-- WORK INSTRUCTION --
Look through the data below and extract, unchanged, the lines from the one that contains "L0_ffn_bs: float32 [3, 160]" to the one that contains "L1_ffn_w_gate: float32 [64, 64, 128]", both included.

(Entries taken from a collection)

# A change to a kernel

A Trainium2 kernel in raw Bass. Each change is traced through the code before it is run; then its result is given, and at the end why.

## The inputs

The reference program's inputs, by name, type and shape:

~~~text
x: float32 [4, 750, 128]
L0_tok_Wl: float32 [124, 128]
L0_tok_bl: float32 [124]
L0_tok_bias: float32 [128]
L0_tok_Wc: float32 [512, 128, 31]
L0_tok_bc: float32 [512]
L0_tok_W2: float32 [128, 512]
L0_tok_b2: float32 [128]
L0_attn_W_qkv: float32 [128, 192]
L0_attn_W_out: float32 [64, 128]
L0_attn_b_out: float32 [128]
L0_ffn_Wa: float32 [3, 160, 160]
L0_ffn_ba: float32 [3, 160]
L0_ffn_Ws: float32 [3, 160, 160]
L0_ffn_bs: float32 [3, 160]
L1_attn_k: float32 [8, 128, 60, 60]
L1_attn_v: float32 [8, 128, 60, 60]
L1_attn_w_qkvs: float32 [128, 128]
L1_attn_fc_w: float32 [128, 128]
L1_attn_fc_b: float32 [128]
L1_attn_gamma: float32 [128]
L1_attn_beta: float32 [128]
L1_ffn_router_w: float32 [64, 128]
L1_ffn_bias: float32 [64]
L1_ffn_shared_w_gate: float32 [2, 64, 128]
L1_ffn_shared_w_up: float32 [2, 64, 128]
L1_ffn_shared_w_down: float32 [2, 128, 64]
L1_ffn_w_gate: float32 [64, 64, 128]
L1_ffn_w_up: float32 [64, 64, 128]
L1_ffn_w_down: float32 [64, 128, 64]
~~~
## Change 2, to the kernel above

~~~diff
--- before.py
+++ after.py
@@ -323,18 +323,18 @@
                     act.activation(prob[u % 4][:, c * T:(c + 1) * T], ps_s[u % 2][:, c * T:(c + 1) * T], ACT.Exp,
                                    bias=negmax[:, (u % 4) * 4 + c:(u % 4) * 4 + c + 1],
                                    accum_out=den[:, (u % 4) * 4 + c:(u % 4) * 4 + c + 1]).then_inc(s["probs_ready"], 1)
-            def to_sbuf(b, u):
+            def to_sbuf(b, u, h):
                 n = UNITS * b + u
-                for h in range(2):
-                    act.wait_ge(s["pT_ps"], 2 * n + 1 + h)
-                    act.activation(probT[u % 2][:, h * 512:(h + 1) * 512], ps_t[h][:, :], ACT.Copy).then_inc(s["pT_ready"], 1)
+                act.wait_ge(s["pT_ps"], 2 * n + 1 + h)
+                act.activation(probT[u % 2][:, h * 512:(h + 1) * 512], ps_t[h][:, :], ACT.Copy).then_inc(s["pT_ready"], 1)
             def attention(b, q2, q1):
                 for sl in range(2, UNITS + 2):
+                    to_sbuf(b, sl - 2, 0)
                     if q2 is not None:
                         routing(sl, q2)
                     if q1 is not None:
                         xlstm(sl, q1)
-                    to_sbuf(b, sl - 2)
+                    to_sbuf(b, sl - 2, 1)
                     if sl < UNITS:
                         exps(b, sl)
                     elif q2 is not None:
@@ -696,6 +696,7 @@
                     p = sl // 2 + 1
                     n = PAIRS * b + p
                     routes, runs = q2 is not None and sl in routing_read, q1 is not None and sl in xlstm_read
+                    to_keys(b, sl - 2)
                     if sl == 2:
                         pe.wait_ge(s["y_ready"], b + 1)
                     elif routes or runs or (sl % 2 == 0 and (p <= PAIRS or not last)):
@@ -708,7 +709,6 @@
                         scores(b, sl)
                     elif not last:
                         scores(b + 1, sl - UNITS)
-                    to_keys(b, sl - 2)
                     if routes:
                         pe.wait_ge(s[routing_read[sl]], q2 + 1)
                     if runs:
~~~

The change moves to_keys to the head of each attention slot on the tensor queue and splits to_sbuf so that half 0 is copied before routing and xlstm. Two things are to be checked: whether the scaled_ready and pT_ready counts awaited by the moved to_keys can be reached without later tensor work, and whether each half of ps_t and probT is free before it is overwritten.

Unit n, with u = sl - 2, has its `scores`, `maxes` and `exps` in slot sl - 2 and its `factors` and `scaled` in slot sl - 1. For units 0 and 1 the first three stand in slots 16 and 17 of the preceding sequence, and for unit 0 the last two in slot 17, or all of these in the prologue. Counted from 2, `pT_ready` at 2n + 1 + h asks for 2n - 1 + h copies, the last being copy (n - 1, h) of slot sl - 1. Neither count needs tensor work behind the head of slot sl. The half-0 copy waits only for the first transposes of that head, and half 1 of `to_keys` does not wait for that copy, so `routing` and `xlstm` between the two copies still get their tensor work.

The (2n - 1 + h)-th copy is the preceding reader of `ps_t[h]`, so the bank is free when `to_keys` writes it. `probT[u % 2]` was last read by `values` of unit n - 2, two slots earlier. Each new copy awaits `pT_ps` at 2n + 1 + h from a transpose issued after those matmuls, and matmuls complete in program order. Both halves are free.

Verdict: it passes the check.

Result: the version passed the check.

-- RESULT OF THE TASK --
L0_ffn_bs: float32 [3, 160]
L1_attn_k: float32 [8, 128, 60, 60]
L1_attn_v: float32 [8, 128, 60, 60]
L1_attn_w_qkvs: float32 [128, 128]
L1_attn_fc_w: float32 [128, 128]
L1_attn_fc_b: float32 [128]
L1_attn_gamma: float32 [128]
L1_attn_beta: float32 [128]
L1_ffn_router_w: float32 [64, 128]
L1_ffn_bias: float32 [64]
L1_ffn_shared_w_gate: float32 [2, 64, 128]
L1_ffn_shared_w_up: float32 [2, 64, 128]
L1_ffn_shared_w_down: float32 [2, 128, 64]
L1_ffn_w_gate: float32 [64, 64, 128]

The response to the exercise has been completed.